▶ Supplied information
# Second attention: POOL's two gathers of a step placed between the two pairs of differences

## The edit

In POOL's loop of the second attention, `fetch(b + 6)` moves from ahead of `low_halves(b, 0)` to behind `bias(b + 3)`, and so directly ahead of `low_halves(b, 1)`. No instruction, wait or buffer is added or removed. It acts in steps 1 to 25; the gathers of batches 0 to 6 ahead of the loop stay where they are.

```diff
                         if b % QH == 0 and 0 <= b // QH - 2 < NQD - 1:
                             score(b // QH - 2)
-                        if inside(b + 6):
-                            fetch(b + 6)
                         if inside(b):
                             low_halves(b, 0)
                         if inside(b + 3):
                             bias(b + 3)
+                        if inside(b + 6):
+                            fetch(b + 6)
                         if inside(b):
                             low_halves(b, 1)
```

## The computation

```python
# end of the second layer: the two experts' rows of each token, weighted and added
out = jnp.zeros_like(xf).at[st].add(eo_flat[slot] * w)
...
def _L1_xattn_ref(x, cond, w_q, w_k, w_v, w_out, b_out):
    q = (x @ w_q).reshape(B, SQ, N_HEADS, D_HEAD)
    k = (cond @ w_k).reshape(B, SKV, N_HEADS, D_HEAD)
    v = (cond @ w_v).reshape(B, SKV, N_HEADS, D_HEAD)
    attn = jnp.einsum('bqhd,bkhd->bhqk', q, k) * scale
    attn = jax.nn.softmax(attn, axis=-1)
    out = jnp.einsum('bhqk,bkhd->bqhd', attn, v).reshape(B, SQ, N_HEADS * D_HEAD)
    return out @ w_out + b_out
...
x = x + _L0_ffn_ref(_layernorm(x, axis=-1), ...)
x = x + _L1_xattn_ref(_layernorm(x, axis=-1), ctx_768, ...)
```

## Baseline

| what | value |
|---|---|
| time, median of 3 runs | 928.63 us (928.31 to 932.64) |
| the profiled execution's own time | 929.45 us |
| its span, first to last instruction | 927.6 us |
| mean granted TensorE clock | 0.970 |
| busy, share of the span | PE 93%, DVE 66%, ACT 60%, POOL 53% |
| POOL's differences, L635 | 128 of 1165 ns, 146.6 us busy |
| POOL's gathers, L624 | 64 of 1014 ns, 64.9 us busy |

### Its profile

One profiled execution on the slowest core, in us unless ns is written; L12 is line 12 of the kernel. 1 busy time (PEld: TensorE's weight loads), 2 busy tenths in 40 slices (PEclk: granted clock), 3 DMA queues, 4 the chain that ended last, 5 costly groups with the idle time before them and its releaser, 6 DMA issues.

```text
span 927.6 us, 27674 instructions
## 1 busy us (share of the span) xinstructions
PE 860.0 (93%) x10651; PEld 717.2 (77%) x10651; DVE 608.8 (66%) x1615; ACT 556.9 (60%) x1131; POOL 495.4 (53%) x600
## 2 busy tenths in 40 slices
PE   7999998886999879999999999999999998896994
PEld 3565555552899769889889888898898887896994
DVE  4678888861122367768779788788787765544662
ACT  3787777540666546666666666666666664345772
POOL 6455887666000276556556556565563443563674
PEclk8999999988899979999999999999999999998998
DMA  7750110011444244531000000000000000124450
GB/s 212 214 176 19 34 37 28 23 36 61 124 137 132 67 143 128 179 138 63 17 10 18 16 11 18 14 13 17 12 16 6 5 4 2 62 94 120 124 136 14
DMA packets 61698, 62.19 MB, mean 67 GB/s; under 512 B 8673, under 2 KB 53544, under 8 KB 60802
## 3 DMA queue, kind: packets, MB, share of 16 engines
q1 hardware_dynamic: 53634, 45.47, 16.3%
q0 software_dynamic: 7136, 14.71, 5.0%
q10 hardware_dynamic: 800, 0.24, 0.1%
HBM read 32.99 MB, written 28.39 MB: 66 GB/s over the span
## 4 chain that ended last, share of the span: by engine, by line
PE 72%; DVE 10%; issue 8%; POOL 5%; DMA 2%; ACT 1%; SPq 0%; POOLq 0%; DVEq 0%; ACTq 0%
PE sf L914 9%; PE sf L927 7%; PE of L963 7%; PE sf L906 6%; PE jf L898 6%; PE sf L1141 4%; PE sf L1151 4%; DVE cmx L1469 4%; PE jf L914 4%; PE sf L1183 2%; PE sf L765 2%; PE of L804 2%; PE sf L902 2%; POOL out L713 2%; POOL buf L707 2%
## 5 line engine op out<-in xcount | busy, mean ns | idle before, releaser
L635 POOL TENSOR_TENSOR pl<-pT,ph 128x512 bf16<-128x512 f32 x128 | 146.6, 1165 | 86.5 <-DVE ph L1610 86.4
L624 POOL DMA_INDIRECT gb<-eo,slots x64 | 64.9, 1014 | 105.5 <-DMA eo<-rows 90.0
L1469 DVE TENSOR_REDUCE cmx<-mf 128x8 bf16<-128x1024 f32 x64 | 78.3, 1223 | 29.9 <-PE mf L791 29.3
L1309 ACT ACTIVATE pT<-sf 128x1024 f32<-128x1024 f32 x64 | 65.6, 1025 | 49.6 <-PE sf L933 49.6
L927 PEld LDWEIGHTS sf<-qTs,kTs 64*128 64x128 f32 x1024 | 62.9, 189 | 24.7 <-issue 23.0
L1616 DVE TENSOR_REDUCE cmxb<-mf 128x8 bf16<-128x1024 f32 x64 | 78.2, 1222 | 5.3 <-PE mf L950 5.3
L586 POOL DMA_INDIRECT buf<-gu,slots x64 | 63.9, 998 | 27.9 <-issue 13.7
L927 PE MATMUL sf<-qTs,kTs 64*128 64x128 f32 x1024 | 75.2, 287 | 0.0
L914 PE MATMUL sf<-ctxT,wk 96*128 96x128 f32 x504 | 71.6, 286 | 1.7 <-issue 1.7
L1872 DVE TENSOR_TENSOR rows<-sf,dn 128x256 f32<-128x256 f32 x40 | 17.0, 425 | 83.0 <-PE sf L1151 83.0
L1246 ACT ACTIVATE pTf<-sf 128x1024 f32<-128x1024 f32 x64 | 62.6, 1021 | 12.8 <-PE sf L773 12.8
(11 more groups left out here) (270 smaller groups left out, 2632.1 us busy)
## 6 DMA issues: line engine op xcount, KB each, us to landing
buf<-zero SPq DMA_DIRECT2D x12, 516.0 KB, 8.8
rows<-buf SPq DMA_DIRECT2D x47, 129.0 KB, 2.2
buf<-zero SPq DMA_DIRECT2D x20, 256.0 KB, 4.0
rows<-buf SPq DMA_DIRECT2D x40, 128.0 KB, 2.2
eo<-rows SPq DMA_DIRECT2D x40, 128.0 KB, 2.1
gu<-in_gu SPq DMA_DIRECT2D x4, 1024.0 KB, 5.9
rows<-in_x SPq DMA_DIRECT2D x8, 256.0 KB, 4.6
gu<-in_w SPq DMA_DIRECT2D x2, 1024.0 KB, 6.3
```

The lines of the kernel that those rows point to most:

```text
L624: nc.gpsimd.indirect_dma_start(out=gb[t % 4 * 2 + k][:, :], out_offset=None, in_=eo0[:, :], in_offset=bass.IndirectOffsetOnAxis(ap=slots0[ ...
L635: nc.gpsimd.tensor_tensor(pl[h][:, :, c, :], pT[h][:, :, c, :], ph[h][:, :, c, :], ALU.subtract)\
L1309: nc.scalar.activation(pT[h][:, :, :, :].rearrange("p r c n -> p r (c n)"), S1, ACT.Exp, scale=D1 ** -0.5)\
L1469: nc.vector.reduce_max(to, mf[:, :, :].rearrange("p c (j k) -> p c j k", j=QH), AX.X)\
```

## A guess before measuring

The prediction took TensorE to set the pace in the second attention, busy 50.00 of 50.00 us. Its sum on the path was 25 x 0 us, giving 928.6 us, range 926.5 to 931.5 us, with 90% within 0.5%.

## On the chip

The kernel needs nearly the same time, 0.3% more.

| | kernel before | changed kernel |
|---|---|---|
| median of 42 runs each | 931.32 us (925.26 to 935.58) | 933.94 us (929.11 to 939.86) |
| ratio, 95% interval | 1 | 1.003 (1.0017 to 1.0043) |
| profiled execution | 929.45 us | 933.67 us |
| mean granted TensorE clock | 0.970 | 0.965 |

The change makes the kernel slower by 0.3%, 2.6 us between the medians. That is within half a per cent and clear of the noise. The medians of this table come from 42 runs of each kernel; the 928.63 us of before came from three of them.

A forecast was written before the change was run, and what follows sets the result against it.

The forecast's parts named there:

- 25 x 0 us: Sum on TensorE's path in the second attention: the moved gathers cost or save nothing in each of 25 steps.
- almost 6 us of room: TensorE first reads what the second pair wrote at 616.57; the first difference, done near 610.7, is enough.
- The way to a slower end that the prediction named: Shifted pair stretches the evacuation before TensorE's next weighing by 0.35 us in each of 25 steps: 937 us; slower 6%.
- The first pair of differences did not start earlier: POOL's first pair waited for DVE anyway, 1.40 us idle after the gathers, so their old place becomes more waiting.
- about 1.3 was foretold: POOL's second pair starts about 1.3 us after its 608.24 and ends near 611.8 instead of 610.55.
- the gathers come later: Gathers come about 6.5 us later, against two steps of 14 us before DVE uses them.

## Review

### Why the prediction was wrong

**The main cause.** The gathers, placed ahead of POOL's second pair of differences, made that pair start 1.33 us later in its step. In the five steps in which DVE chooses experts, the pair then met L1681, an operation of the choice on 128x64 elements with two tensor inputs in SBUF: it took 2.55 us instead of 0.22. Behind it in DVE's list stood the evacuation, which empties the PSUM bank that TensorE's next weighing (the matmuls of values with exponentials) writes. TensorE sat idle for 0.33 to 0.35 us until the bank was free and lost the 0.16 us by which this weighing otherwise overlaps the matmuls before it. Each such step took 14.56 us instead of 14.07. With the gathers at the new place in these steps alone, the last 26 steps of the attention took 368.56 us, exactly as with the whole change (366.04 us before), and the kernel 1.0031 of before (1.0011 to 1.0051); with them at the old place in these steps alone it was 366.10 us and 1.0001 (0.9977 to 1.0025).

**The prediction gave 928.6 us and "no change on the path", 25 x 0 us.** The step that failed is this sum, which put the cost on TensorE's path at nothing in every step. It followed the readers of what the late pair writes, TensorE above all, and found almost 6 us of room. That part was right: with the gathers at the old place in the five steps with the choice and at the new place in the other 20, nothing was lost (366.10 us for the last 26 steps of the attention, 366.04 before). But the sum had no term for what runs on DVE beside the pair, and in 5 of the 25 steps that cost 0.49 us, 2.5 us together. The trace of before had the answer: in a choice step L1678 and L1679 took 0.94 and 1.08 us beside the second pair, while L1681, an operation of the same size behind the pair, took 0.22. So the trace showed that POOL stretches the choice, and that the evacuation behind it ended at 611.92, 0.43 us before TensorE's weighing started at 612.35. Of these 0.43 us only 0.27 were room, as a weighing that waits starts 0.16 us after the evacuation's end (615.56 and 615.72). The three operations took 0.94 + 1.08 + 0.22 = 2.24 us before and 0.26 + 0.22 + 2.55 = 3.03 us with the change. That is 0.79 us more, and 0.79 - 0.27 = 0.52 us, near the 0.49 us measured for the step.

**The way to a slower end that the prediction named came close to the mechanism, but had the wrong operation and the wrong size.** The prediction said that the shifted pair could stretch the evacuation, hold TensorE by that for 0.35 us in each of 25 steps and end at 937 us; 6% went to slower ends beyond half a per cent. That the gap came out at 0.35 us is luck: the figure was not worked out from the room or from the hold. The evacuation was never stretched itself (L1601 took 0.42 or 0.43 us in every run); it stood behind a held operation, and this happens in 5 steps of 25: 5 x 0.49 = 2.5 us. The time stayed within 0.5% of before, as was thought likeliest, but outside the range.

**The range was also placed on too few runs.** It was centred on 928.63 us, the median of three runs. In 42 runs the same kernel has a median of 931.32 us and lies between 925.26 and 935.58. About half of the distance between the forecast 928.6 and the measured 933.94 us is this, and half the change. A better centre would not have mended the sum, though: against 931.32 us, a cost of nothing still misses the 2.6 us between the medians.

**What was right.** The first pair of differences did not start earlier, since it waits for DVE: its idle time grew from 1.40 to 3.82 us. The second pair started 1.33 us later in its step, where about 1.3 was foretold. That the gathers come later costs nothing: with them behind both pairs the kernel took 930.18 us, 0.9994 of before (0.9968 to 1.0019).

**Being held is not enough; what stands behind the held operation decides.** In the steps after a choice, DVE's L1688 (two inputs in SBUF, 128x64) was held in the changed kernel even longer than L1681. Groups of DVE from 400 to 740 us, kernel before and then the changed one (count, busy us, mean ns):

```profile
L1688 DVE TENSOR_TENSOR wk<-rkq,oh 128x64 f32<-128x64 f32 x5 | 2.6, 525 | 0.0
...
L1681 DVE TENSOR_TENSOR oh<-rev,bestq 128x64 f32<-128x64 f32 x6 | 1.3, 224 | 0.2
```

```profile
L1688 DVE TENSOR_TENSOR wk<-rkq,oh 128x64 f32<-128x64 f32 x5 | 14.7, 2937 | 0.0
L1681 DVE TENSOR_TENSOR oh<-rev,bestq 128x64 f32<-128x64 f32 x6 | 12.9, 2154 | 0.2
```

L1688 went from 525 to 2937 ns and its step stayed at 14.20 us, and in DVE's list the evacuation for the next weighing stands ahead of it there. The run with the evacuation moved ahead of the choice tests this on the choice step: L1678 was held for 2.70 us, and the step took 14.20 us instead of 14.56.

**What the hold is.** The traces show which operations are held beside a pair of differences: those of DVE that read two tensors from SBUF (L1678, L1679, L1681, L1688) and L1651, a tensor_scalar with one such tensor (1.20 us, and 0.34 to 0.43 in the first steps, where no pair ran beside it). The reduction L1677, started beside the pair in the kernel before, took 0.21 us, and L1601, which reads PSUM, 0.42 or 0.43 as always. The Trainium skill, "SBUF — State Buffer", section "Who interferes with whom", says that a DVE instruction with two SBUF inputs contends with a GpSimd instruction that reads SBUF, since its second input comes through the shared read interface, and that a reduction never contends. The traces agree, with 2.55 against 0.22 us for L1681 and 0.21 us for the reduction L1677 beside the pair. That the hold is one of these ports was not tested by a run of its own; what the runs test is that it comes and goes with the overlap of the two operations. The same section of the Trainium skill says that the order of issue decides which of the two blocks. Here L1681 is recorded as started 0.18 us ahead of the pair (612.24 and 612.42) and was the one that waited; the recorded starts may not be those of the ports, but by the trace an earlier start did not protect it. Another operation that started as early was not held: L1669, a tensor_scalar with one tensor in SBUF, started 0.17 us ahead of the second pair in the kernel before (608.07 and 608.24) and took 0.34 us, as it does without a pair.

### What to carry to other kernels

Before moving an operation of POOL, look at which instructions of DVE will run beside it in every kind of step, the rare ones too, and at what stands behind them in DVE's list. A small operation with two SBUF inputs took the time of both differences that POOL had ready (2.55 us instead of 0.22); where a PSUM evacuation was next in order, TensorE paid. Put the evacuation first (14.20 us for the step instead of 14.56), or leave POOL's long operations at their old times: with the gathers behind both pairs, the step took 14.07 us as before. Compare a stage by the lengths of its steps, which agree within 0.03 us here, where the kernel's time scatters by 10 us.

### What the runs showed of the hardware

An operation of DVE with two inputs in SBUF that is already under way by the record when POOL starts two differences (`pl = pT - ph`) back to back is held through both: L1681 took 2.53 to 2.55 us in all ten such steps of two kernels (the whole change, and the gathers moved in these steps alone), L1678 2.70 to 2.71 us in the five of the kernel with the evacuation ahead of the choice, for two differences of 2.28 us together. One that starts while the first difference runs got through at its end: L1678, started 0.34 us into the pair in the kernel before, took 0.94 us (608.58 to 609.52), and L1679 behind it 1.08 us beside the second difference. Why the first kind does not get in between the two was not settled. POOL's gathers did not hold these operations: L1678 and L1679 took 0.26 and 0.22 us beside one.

▶ About this task
If the string "enough" appears in a line of the entries, report the line.

▶ Task solution
- almost 6 us of room: TensorE first reads what the second pair wrote at 616.57; the first difference, done near 610.7, is enough.
**Being held is not enough; what stands behind the held operation decides.** In the steps after a choice, DVE's L1688 (two inputs in SBUF, 128x64) was held in the changed kernel even longer than L1681. Groups of DVE from 400 to 740 us, kernel before and then the changed one (count, busy us, mean ns):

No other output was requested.